Closed yaokunZ closed 1 year ago
Hi, thank you for your interest in our paper.
Can you tell me a more detailed explanation of the phenomenon you found such as the name of added parameters or code snippet you used for checking the parameters?
Thanks,
bash qd_detr/scripts/inference.sh results/video_checkpoint/model_best.ckpt 'val' As shown below, we add a encoderlayer with default initialization parameters in inference.py
Hi,
As I understand, you add the transformer encoder layers using the code snippet you provide, but the results are unchanged.
If so, you should check the layers you initialize to participate in the forward process.
If you want to attach additional transformer encoder layers, I recommend changing the Transformer class in "qd-detr/trasnformer.py" or arguments in build_model function in "qd-detr/model.py".
I hope this resolves your issue.
Thanks,
I made sure the layers you initialize to participate in the forward process. When the number of enc layer is about 2 , the results are remains basically unchanged. When the number of enc layer is increasing, the results will be significantly reduced.
Okay, up to what I understand,
You have tried to add untrained layers during inference to check whether the performance is degraded or not right?

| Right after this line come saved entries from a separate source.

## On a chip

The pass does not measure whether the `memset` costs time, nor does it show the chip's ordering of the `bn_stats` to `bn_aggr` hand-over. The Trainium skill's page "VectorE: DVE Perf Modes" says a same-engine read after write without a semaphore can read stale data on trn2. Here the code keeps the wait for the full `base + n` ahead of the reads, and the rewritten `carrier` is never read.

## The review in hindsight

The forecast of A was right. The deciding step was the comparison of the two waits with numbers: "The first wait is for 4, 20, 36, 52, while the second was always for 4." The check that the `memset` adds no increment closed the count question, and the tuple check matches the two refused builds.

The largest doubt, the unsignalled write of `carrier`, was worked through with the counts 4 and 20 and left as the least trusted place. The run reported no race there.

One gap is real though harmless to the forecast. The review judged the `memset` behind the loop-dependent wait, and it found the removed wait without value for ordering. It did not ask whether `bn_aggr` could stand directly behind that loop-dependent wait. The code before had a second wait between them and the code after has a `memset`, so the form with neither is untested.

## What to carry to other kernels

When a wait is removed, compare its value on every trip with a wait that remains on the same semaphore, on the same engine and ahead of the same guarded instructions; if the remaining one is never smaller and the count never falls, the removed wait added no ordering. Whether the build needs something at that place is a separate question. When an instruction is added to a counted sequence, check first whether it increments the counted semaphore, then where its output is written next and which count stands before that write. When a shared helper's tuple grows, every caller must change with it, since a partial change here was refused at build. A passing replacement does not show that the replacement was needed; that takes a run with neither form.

And you have found that when the number of randomly initialized layers is 2, there is no performance decrease but results are significantly reduced when the number of random layers is increased.
Is that right?
Yes! Your understanding is absolutely correct.
Sorry for my confusion,
I checked your scenario, and I also found that only 1 or 2 additional transformer layers do not hurt the performance or there is a only subtle degradation in the performance.

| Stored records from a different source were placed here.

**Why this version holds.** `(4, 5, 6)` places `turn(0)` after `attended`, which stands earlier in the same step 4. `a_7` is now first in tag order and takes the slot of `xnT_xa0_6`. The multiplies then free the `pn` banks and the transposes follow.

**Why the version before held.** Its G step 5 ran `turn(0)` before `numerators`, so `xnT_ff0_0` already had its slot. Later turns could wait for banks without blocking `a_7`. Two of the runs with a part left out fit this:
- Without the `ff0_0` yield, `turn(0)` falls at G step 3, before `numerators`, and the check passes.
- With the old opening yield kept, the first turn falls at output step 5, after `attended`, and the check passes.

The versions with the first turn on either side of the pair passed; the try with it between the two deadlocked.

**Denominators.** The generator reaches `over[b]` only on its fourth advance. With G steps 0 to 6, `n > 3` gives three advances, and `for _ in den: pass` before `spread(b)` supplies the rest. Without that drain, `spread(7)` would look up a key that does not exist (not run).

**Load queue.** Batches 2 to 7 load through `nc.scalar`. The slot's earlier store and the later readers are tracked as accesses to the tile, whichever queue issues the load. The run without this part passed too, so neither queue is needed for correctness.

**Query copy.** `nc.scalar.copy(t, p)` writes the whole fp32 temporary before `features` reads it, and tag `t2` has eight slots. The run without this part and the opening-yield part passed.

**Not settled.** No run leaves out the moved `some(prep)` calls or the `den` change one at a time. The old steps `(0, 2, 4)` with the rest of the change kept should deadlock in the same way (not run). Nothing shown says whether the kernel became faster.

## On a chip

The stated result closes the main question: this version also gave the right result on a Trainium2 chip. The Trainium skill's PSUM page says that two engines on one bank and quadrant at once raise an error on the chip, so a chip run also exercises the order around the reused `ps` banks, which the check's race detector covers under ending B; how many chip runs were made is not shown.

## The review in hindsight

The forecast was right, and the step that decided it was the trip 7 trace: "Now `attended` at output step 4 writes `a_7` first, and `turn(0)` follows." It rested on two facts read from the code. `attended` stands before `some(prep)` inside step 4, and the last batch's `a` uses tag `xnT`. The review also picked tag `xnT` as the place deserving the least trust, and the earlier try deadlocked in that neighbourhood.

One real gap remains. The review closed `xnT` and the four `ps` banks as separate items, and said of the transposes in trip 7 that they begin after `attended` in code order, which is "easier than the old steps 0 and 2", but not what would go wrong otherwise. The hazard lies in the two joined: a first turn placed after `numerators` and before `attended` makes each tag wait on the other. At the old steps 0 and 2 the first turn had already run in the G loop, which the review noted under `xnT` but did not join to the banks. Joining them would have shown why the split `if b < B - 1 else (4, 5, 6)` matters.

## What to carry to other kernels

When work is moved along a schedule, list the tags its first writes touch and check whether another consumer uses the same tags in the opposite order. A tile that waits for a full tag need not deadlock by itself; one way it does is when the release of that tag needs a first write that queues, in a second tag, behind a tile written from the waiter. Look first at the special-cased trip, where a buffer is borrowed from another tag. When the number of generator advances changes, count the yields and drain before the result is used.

One possible hypothesis is that the transformer layer does not transform the feature space much as they have a residual connection between the input and output of the layer. This phenomenon is not what we intend, and personally, this is interesting and I'm curious whether similar phenomena also occur in other transformer-based frameworks.
Thanks,
hi, authors! I found a very unreasonable phenomenon. In the test phase, several layers of encoder layers with default initialization parameters are added after the encoder of the model, and the salience accuracy(like HL-min-VeryGood-mAP, Hit1) remains basically unchanged. The model used is provided by the author on github.